Real analysis requires more than just classifying data into a simple hierarchy, rolling up some numbers, and generating a report or two. It requires more than traditional BI tools which, when all is said and done, don’t do much more than that.
Going back to the beginning when we first defined the New Horizons (Part 1 and Part 2), we find that modern AI still doesn’t always support even the foundations that the Spend Master Eric Strovink defined two decades ago.
But that was just the beginning. Today, we also need:
Cube Reverse Engineering and Easy Rule Construction
If the analyst has an existing cube, then the spend analysis system should be capable of extracting all of the rules flawlessly (as well as detecting the classification errors) and presenting them to the user for easy review. If not, then the system should be able to extract all of the rules used for data organization in the underlying systems.
Moreover, for data that still remains unclassified, it should be easy to use multiple AI techniques to generate suggested rules that can be easily accepted, modified, or rejected.
Reusable Cube Template Definitions
That includes derived, aggregated, and federated dimensions as well as pre-defined views that can be easily mapped to existing data sets, edited, and modified to an analyst’s liking. A user should never have to start from scratch when they did a similar analysis before. And tweaking should be as few clicks as possible.
It should also allow for pre-defined cleansing and categorization rules, easy tweaking thereof, and easy integration of Gen-AI for mapping rule suggestions when the built in capabilities are insufficient.
Reusable Filters
It’s not just cubes that need to be reusable, but filters that allow for customized drill-downs into federated hierarchies — it should be super simple to extract, replicated, modify, and save filters that customized cubes and views to exactly what the user needs to see when they need to see it.
Inheritance
By now, you know the big problem with spend analysis is one-cube with one hierarchy based on one schema. A hierarchy defined (on a schema defined) by consensus satisfies no one. A hierarchy defined by an analyst satisfies only the analyst, and only for the problems she is working on at the time.
As a result, in an average organization, whenever analysis needs to be done, a copy of the data is made, another cube is built, another customization performed, another report printed off, another decision made, and when it comes time to revisit the analysis, or rerun it with updated data, no one knows which of the many data sets is the right one to start with, or even where the most recent data from the source apps got pushed to. Because everything is disconnected, analysis makes a mess.
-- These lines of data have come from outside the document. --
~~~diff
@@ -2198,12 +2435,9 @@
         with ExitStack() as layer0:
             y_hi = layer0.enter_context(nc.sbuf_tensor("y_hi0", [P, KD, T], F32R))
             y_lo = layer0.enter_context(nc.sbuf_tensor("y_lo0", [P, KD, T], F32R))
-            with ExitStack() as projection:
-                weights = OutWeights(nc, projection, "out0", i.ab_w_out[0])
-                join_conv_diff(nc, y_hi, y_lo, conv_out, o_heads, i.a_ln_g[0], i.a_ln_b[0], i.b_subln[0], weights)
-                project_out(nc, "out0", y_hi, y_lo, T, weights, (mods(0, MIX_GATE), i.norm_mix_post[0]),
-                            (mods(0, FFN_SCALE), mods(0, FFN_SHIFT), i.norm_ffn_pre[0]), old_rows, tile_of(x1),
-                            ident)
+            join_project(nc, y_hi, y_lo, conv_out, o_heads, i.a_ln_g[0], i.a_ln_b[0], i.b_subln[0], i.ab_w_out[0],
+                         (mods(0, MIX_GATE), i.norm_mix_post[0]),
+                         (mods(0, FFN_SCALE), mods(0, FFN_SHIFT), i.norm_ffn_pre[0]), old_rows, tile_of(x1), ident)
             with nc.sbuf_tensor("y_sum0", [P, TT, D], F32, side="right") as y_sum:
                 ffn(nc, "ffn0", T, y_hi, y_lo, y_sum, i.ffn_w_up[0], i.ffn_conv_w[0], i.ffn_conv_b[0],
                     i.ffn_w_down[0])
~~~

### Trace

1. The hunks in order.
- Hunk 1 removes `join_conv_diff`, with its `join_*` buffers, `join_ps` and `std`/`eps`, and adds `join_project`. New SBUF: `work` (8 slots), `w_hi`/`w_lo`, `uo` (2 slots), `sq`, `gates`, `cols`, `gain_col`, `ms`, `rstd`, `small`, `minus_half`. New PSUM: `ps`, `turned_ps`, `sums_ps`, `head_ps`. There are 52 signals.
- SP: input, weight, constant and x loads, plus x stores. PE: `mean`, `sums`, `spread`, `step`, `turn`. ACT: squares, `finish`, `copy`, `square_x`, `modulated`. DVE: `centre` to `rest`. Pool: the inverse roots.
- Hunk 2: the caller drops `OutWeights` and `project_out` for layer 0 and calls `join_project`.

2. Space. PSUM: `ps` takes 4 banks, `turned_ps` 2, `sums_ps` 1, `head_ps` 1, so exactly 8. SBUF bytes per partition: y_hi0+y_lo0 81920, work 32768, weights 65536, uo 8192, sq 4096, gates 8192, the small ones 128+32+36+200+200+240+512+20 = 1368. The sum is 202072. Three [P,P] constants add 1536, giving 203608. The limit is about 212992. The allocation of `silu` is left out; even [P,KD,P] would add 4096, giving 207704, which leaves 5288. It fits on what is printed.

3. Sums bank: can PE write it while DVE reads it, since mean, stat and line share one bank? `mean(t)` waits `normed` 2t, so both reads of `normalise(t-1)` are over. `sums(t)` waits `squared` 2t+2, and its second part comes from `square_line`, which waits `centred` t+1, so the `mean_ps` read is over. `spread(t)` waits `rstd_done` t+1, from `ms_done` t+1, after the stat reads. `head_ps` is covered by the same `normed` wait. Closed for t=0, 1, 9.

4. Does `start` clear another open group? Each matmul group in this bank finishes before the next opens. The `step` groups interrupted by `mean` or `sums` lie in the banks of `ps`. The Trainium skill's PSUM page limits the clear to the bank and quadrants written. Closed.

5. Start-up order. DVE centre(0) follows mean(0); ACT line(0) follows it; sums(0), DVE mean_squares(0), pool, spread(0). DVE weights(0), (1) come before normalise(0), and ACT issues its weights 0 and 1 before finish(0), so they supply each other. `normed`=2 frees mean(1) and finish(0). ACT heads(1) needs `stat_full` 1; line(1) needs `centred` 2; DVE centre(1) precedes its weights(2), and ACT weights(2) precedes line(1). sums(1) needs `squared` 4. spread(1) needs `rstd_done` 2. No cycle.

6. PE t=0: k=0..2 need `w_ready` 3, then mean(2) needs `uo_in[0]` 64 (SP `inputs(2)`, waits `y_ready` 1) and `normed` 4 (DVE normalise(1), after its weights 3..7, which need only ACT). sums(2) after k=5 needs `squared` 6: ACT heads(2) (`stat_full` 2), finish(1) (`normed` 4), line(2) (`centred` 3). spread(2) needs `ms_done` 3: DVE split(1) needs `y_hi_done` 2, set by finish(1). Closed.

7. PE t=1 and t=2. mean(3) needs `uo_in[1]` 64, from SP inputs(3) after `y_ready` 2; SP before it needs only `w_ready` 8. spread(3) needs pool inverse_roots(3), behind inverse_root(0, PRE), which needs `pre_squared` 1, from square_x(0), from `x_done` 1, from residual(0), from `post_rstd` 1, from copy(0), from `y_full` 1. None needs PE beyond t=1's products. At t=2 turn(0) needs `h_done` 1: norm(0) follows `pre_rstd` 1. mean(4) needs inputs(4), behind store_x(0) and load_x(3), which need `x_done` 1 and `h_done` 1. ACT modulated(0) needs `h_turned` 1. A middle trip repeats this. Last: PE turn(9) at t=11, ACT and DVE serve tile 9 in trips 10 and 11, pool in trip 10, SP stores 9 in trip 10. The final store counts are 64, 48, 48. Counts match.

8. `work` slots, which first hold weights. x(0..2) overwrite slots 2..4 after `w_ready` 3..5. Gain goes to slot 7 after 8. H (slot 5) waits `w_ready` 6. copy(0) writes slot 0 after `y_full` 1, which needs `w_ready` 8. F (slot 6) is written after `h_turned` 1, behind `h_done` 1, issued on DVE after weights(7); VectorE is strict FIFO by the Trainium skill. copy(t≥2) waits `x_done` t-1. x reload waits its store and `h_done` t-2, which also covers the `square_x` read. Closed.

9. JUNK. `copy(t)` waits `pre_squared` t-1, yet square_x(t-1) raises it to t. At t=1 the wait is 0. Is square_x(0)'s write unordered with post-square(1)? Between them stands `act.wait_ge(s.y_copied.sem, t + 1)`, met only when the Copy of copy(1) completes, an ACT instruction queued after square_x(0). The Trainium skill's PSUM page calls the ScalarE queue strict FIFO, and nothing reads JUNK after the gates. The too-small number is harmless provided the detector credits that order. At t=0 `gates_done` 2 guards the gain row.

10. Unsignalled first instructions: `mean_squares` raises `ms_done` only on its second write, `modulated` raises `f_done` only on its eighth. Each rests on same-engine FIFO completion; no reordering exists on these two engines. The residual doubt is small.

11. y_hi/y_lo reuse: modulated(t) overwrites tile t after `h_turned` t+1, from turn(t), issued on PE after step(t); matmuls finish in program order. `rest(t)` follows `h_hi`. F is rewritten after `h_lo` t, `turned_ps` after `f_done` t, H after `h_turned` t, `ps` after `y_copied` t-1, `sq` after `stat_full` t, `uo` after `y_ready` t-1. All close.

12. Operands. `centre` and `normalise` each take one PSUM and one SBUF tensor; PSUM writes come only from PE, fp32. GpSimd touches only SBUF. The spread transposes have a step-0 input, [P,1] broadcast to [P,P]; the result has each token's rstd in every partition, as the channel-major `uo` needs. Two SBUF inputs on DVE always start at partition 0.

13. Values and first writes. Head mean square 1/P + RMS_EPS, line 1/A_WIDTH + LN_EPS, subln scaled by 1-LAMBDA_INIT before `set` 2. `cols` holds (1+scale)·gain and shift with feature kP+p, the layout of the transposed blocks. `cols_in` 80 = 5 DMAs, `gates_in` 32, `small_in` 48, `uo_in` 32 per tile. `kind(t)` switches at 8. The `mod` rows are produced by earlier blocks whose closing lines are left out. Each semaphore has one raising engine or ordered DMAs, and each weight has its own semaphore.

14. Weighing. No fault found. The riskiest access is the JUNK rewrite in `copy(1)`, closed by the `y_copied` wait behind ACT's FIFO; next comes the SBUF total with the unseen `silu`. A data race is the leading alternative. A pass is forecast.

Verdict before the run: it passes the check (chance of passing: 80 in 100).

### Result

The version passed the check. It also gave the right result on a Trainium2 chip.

But if the spend analysis application supports inheritance, where cubes can be derived from existing source cubes, and where data updates are automatically propagated down, but not up, then there only needs to be one copy of the source data, and as long as that source is kept up to date, all of the sub-cubes can be kept up to date as well. They don’t need to be tracked, or even maintained when their usefulness has come to an end, as they are just temporary instances a user can create to answer specific questions, where they can manipulate the data, and hierarchy, to their hearts content without impacting any other user in the organization or corrupting the data.
Because they purport to eliminate the need for these capabilities with their advanced capabilities, most AI systems just don’t provide most of these capabilities. But these are the capabilities that true analysis requires.